Mitigation Checklist for Production Database Servers

To maintain a healthy Linux environment for your databases, follow this checklist:

[ ] Reduce high-order dependencies: Avoid kernel-level configurations that require massive contiguous blocks at runtime.
[ ] Set a Huge Page Strategy: Choose between THP and hugetlb intentionally; for databases, explicit huge pages are usually preferred.
[ ] Baseline Performance: Establish a baseline for compaction and fallback events so you can alert on sudden spikes.
[ ] Trace System Behavior: Use tools like ftrace to trace Linux system behavior in production with minimal impact.

Why this Matters for TiDB Workloads (Predictable Tail Latency)

In distributed databases like TiDB, consistent performance is key to meeting Service Level Objectives (SLOs). When memory fragmentation triggers background compaction or direct reclaim, it directly translates into database tail latency. By understanding and mitigating these kernel-level bottlenecks, you ensure that your deployment options for predictable performance remain stable even under heavy load.

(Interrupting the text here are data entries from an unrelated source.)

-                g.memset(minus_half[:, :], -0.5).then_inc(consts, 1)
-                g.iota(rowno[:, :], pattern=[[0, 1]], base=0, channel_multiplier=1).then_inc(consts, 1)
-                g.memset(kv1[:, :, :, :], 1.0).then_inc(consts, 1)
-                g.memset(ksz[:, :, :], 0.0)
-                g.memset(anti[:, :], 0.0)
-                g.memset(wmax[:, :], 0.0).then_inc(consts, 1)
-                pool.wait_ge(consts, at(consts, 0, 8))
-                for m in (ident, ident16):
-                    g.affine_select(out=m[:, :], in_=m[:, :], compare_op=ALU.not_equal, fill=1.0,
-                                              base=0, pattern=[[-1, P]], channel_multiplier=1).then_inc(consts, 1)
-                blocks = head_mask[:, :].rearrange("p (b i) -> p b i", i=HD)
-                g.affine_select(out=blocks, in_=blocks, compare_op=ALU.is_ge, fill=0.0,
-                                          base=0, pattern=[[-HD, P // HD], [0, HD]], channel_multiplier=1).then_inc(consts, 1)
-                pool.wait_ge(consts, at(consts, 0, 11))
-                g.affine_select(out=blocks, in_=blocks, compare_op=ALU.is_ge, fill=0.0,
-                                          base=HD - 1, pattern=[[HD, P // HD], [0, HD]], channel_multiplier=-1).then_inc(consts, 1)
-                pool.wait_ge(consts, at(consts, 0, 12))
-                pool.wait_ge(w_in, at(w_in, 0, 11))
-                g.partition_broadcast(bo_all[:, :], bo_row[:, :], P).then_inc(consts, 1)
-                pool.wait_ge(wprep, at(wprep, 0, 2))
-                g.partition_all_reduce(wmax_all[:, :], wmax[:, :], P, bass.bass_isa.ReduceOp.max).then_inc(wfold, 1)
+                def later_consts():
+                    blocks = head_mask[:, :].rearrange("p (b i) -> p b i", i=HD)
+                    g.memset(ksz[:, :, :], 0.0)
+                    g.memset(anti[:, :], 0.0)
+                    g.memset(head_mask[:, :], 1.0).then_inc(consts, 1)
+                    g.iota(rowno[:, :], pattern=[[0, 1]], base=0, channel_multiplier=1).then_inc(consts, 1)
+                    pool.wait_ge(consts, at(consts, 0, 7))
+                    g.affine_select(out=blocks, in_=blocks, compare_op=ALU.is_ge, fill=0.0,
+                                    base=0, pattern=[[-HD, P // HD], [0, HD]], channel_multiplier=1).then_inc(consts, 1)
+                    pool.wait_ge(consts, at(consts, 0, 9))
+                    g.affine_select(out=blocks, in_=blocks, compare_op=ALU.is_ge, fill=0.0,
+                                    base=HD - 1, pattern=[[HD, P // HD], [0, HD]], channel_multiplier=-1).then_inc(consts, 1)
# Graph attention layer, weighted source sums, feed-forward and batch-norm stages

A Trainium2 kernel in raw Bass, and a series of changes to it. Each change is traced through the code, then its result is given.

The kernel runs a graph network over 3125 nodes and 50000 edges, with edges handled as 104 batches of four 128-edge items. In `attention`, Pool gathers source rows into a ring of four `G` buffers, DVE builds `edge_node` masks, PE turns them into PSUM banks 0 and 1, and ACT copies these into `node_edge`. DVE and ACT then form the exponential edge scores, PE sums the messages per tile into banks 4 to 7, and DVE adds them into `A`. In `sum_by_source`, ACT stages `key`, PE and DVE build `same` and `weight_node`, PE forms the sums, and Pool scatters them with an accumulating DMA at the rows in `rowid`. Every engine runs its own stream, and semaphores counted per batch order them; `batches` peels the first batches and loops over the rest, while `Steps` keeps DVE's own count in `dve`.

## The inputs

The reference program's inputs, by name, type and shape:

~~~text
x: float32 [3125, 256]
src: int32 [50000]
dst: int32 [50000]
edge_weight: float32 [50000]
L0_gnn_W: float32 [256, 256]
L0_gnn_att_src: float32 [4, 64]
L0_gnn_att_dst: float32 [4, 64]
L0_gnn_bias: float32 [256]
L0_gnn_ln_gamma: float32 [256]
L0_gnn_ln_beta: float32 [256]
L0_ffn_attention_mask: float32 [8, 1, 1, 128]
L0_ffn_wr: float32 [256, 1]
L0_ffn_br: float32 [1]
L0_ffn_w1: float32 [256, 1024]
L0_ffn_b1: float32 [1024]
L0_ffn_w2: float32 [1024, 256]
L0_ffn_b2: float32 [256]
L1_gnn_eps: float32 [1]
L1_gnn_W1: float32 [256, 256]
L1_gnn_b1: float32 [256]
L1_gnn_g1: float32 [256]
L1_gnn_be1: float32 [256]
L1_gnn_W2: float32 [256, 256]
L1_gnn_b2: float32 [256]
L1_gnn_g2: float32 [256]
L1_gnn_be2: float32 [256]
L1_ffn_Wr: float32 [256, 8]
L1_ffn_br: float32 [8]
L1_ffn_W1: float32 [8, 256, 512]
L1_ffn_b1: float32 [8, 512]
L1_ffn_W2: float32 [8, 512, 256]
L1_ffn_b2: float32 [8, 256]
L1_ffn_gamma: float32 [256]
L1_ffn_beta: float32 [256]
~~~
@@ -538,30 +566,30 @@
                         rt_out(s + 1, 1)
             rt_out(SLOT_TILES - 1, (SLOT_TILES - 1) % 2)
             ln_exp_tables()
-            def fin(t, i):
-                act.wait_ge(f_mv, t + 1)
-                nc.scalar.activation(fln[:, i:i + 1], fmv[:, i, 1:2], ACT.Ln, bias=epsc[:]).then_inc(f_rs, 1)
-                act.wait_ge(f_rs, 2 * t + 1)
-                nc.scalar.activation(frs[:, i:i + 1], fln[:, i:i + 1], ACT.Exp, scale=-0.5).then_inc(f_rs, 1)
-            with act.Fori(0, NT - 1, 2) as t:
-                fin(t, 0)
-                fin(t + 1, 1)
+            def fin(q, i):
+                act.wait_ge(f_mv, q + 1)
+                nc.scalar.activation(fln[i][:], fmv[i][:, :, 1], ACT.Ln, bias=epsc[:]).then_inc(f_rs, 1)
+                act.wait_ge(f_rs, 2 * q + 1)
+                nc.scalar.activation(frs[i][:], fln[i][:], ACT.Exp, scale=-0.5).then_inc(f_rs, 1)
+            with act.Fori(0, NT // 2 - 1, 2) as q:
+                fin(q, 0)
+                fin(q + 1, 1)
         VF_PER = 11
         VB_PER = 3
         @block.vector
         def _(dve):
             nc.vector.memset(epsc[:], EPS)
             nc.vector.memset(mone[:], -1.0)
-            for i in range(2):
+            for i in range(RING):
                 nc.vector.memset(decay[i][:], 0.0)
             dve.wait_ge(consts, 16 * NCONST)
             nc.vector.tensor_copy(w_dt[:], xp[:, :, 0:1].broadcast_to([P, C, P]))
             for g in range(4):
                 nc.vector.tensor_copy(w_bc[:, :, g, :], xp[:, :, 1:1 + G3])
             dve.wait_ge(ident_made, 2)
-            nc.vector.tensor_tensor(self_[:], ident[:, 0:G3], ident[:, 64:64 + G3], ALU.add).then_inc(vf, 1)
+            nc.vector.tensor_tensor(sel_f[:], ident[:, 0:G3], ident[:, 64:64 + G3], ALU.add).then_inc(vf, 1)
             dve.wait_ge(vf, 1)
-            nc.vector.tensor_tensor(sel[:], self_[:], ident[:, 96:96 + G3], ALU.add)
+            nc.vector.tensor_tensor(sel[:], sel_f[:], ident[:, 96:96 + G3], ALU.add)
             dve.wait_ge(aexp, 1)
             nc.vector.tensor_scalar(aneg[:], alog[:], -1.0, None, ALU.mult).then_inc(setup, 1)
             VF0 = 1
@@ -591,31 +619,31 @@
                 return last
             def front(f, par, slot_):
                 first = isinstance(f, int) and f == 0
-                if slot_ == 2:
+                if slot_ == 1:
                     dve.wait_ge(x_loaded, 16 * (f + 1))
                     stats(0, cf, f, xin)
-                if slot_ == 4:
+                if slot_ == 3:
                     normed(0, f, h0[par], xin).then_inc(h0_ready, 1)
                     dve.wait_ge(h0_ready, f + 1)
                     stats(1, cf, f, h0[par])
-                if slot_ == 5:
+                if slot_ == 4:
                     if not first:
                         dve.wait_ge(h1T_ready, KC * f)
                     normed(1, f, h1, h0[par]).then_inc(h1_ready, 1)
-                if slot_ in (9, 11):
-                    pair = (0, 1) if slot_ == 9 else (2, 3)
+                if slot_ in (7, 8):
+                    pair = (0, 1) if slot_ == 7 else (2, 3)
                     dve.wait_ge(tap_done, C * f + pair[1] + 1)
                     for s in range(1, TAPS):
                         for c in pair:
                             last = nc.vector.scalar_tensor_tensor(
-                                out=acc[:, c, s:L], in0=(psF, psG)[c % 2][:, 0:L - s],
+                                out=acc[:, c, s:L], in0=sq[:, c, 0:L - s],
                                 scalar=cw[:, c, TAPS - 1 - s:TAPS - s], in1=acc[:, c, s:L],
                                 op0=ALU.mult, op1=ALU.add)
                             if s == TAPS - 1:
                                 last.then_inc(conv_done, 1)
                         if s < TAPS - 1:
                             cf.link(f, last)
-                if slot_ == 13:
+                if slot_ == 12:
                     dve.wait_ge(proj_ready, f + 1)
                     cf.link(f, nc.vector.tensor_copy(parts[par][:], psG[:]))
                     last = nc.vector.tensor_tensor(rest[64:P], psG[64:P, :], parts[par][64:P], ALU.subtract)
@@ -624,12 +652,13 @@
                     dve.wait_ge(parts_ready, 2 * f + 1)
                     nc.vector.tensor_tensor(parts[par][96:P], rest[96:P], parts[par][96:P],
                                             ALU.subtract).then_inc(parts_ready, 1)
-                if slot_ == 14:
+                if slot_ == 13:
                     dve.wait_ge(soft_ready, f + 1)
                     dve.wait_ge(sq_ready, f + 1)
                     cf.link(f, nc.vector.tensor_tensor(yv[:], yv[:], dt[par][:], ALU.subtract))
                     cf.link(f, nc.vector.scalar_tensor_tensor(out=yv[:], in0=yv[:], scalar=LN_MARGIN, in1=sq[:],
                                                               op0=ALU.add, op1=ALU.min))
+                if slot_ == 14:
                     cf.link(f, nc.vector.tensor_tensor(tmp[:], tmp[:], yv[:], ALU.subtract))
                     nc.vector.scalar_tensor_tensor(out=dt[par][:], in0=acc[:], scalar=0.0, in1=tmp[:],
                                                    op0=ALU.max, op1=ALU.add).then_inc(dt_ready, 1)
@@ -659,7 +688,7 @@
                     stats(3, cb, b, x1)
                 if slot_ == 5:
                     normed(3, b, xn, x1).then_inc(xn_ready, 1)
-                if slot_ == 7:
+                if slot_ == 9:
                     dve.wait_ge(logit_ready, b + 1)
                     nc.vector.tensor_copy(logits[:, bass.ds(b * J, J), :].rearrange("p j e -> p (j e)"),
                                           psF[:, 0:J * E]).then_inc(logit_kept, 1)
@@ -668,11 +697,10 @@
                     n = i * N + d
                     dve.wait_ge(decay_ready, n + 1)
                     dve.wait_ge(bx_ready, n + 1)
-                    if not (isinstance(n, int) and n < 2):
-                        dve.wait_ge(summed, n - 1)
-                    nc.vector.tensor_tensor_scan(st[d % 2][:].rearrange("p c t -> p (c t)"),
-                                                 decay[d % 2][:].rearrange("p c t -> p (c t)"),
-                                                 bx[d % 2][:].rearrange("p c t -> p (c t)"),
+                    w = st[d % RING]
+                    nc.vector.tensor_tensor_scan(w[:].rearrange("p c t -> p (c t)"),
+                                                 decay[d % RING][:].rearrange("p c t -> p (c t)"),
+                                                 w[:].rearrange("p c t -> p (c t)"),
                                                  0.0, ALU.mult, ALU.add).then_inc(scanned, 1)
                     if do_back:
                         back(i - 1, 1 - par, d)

Ready to see how TiDB handles high-performance workloads? Modernize MySQL workloads without manual sharding or explore Linux kernel memory fragmentation, continued (Part II) for even deeper technical insights.

FAQ: Memory Fragmentation in Linux (Quick Answers)

Can RAM be Fragmented?

Yes. While RAM doesn’t have moving parts like a hard drive, “fragmentation” refers to the lack of contiguous physical memory blocks, which the Linux kernel requires for certain operations.

Is Fragmentation Still an Issue on Modern Kernels?

Absolutely. While modern kernels have improved compaction algorithms and migration types, the increasing use of huge pages and massive RAM capacities makes the impact of fragmentation even more significant.

Does Compaction Always Help?

Not necessarily. While it frees up contiguous blocks, the CPU overhead of moving pages can cause performance degradation that outweighs the benefits, especially during “direct compaction”.